Directions for this task:
In the records below, some lines contain the word "patched". Copy each of them.

Data shown:
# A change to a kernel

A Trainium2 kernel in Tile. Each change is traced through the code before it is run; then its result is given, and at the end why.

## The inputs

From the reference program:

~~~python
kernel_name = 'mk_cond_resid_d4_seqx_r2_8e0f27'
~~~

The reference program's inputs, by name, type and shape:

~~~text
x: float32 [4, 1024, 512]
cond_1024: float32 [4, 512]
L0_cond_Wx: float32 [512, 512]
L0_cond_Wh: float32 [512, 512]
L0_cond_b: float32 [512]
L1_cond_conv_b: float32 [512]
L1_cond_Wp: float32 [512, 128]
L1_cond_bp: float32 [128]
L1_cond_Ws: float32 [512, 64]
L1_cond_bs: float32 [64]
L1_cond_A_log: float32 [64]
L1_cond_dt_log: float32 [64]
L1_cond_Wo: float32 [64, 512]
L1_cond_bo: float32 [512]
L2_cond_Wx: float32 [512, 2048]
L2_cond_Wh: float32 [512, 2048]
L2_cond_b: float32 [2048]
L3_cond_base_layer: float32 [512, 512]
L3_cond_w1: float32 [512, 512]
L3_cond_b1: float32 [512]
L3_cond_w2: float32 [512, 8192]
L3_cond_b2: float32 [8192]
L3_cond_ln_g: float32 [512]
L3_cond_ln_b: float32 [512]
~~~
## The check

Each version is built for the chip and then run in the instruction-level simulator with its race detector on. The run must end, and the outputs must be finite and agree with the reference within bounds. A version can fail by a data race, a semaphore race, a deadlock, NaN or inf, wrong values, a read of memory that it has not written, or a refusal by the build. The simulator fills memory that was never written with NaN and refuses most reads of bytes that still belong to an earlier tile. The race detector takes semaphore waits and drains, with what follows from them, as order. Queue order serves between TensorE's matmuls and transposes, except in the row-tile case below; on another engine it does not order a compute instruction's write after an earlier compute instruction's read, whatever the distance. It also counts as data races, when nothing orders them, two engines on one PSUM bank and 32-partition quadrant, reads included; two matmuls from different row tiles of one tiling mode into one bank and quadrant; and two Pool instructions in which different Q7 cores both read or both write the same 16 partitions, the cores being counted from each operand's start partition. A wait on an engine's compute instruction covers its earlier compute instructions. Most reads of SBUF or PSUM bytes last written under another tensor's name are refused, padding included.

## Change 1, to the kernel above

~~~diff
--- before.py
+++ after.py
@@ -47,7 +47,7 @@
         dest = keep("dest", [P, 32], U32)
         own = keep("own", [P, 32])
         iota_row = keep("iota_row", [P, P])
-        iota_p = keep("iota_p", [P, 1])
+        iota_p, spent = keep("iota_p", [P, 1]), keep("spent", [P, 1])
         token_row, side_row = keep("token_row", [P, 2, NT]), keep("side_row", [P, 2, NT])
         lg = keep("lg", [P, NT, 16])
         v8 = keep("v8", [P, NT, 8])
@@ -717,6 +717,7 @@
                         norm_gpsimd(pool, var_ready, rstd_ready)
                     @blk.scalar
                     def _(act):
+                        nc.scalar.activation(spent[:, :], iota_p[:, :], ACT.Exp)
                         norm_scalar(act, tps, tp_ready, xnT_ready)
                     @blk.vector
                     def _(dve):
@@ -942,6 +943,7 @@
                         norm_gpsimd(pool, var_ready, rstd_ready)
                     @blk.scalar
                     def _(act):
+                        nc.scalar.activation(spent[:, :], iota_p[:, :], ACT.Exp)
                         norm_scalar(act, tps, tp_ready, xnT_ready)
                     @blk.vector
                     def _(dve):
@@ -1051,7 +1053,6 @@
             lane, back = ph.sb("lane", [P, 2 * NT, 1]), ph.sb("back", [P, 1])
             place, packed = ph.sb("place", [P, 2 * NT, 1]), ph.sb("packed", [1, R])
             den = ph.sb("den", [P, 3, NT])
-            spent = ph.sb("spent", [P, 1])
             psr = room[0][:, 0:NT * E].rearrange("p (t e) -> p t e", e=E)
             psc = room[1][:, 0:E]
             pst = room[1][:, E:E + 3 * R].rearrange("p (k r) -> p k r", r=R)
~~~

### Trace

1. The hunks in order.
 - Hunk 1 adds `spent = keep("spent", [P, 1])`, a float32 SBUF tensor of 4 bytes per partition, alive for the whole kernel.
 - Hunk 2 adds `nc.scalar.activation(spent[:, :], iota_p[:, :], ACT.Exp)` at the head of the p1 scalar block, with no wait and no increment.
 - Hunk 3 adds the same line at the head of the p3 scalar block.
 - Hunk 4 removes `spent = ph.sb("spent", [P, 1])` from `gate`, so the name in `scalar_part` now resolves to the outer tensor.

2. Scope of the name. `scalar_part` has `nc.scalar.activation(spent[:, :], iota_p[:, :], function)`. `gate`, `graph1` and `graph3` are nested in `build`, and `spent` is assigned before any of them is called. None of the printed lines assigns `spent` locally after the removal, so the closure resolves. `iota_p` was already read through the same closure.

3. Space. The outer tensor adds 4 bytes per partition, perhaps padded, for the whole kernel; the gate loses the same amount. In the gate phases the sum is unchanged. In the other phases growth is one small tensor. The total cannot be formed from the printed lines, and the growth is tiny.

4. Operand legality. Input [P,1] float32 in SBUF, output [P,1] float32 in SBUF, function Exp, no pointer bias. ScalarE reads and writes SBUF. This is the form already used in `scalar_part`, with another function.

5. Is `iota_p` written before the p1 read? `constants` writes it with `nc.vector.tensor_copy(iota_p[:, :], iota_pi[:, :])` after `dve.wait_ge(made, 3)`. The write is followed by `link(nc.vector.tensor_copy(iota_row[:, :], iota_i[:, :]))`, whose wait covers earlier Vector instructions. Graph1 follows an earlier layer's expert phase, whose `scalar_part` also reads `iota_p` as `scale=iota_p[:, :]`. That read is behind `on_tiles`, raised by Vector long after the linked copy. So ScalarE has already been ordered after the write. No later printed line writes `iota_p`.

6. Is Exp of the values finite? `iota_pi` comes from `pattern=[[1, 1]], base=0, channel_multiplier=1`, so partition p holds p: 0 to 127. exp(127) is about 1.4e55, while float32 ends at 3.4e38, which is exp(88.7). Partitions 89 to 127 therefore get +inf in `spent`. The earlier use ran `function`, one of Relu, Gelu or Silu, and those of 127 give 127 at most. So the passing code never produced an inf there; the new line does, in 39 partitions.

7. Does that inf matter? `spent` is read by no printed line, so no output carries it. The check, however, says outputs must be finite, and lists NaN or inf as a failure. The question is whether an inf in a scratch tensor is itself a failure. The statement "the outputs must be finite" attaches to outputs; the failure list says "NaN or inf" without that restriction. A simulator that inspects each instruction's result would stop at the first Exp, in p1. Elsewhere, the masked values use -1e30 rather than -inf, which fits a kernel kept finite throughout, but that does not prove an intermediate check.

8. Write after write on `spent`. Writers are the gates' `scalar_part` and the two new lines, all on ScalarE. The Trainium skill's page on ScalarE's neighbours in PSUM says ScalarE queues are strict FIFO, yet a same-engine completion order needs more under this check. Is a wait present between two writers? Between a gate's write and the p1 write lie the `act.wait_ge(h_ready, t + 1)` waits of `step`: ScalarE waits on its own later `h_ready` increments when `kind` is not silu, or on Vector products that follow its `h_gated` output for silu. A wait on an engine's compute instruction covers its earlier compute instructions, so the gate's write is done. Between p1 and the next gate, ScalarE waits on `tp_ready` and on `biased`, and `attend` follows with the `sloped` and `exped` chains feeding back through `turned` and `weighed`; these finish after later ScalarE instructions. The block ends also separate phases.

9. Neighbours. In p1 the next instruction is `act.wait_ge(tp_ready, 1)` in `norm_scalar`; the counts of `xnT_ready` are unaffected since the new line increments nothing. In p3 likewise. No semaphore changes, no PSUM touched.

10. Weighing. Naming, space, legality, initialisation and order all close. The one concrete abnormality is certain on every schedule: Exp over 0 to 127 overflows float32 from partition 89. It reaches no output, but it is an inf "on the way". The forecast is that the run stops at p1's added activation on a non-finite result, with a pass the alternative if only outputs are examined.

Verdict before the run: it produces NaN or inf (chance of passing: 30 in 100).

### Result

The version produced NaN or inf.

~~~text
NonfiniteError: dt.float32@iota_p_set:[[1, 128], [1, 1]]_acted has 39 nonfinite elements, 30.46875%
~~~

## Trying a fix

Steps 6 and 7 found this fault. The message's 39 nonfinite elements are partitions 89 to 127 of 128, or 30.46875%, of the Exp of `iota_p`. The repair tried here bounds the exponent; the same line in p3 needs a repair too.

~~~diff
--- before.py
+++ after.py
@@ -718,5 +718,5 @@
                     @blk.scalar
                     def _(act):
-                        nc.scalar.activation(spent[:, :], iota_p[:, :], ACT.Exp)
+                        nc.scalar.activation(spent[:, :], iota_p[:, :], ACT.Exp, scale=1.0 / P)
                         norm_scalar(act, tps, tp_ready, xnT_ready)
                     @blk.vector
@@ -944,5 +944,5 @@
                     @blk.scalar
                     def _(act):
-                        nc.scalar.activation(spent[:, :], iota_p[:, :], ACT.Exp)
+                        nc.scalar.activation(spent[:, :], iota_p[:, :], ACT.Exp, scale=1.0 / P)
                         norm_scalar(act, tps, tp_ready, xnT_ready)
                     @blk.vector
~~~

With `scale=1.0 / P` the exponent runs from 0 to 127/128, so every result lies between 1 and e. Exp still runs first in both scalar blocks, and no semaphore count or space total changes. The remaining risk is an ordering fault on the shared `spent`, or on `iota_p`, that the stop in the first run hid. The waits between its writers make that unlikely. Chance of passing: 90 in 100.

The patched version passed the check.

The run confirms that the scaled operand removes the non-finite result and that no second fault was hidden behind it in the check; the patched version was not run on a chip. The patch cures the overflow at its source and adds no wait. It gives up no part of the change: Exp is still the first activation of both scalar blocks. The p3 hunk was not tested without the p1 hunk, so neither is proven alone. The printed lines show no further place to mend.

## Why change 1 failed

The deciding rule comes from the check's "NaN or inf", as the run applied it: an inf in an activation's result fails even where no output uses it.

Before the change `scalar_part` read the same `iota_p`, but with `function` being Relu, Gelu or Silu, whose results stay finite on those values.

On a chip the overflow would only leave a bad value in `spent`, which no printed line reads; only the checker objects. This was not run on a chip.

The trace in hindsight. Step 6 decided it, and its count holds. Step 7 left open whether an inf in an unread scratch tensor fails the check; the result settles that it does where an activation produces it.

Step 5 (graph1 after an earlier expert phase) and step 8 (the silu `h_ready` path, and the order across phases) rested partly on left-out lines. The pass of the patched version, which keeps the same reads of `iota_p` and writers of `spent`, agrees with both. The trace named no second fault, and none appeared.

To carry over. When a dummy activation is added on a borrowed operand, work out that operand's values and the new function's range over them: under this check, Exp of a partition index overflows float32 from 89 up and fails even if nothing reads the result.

Answer space:
The patched version passed the check.
The run confirms that the scaled operand removes the non-finite result and that no second fault was hidden behind it in the check; the patched version was not run on a chip. The patch cures the overflow at its source and adds no wait. It gives up no part of the change: Exp is still the first activation of both scalar blocks. The p3 hunk was not tested without the p1 hunk, so neither is proven alone. The printed lines show no further place to mend.
Step 5 (graph1 after an earlier expert phase) and step 8 (the silu `h_ready` path, and the order across phases) rested partly on left-out lines. The pass of the patched version, which keeps the same reads of `iota_p` and writers of `spent`, agrees with both. The trace named no second fault, and none appeared.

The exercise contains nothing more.